O Dr. Karol Estreicher veio para Cracóvia com obras de arte roubadas pelos alemães durante a Segunda Guerra Mundial.

Em 1998, a Federação Russa adotou a lei “Sobre os bens culturais transferidos para a URSS em resultado da Segunda Guerra Mundial e localizados no território da Federação Russa”. De acordo com os seus artigos, os bens culturais da Alemanha e dos seus aliados que foram parar ao território da Rússia Soviética nessa altura são propriedade da Federação Russa e constituem uma compensação parcial pelos danos causados aos bens culturais russos pela Alemanha e pelos seus aliados durante a guerra. De facto, tratou-se de um confisco legalizado de bens culturais alheios.

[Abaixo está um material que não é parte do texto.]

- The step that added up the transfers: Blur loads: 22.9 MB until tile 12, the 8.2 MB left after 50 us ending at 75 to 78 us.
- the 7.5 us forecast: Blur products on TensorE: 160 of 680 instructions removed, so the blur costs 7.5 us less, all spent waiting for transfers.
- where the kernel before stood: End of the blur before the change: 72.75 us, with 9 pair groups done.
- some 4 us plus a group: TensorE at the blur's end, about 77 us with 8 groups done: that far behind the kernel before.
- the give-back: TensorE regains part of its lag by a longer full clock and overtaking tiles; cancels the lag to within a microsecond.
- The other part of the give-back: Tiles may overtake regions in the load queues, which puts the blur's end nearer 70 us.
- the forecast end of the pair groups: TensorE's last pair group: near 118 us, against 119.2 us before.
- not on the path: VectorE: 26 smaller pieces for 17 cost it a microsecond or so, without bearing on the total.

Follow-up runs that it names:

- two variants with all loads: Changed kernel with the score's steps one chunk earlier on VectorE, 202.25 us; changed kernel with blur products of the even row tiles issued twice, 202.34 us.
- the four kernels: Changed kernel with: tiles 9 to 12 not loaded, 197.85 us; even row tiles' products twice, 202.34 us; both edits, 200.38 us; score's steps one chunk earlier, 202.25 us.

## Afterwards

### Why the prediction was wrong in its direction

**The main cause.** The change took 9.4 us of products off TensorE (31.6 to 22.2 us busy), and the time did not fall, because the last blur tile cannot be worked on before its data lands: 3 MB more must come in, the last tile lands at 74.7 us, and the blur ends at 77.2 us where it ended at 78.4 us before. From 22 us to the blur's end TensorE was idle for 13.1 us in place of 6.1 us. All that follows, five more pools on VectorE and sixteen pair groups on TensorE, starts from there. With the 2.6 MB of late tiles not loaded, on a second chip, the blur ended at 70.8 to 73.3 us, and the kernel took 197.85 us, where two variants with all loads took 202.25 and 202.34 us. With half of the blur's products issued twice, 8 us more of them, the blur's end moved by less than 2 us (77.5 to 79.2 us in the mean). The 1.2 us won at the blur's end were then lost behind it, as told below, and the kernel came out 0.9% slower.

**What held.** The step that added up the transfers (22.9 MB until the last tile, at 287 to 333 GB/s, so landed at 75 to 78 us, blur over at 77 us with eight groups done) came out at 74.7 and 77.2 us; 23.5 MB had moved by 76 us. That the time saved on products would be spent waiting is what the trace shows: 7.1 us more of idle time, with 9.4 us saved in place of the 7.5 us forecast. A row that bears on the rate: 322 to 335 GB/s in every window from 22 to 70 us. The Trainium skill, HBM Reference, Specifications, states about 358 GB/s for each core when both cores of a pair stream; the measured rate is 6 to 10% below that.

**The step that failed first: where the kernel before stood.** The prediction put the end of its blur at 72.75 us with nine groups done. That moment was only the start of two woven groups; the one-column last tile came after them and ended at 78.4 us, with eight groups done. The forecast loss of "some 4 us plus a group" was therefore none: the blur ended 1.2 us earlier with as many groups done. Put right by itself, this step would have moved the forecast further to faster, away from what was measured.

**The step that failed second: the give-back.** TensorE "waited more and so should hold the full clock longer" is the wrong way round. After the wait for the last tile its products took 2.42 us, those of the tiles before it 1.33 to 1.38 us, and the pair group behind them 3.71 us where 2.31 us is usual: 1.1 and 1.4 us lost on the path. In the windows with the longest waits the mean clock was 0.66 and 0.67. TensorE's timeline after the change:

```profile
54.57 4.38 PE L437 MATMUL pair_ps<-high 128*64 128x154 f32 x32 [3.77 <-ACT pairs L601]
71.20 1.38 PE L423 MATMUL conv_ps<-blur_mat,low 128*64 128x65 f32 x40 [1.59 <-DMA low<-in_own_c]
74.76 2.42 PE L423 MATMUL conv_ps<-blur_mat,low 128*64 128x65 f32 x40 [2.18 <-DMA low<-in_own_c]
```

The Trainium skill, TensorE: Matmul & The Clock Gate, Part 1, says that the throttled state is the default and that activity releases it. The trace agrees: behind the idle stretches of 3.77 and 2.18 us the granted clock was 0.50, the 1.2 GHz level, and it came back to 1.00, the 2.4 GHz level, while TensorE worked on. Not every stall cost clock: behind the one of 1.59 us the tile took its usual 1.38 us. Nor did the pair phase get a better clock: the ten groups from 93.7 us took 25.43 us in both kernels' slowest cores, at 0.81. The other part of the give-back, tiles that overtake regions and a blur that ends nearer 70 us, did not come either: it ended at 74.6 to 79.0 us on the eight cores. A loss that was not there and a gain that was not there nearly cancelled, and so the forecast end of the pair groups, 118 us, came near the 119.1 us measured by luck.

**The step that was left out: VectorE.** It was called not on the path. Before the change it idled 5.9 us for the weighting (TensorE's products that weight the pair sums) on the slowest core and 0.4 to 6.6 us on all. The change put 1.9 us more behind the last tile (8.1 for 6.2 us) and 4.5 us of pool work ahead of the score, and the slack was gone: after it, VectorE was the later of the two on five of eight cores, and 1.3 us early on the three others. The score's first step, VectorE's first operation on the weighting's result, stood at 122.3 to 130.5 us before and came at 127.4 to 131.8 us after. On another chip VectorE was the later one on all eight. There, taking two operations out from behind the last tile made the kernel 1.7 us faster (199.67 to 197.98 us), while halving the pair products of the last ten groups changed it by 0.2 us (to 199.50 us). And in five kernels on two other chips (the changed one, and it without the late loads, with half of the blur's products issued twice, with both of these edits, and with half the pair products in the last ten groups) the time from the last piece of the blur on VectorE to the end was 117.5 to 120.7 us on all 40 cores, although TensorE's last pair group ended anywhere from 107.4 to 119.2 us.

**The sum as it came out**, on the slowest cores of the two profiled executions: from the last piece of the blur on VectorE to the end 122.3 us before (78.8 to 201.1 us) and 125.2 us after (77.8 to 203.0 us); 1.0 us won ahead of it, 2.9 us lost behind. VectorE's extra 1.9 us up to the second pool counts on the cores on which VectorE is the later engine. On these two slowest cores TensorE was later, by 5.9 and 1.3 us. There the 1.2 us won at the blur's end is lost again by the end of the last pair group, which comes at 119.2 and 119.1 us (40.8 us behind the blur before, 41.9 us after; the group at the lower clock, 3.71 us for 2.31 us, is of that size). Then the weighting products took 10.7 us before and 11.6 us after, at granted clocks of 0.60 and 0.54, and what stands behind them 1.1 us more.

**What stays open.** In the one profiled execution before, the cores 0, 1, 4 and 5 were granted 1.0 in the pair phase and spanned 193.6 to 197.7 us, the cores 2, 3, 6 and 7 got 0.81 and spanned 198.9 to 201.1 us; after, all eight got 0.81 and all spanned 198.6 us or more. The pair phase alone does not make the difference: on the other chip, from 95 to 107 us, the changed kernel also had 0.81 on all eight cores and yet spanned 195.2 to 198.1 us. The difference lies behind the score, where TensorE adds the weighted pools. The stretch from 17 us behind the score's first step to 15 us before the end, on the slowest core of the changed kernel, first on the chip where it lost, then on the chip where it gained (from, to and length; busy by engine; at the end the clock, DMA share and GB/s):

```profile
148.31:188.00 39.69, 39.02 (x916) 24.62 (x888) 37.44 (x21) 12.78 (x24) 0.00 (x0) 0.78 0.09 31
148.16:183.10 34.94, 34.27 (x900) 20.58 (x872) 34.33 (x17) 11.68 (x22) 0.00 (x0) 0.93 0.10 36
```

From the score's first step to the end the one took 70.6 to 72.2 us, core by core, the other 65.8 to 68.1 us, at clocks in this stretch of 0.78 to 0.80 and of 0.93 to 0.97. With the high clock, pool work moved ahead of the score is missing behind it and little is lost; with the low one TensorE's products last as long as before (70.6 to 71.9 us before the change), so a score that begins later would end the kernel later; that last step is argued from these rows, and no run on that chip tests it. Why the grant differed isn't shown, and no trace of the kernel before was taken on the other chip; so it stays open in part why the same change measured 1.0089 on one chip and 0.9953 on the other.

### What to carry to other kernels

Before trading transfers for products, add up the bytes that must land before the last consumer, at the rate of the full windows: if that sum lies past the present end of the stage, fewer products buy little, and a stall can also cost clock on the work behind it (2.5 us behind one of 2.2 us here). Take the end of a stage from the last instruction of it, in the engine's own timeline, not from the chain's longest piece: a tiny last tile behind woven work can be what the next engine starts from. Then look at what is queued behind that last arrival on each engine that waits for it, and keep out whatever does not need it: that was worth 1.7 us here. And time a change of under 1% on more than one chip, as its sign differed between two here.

A decisão da Rússia de garantir o direito da propriedade de bens culturais roubados, mais de cinquenta anos após o fim da Segunda Guerra Mundial, tem sido objeto de uma série de críticas. A Alemanha e outros países tentaram regressar ao processo de restituição das suas relíquias, e as suas tentativas tiveram algum sucesso. No âmbito de acordos bilaterais, a Rússia entregou à Alemanha mais de uma centena de vitrais antigos da Igreja de Santa Maria, de que as autoridades soviéticas se apropriaram depois da guerra e que enviaram para o Hermitage. Além disso, em 2006, a Federação Russa aprovou uma lei sobre a devolução à Hungria da famosa biblioteca do Colégio Reformado Sharoszpatak da Igreja Reformada Húngara (uma das mais antigas instituições de ensino da Hungria). Os austríacos também conseguiram a devolução de bens culturais. Em março de 2013, a Duma da Federação Russa ratificou um acordo sobre a devolução de Moscovo da coleção de livros da antiga biblioteca dos príncipes austro-húngaros de Esterházy que incluía quase mil publicações únicas dos séculos XV e XVIII. Os militares soviéticos levaram-na para a URSS em 1945.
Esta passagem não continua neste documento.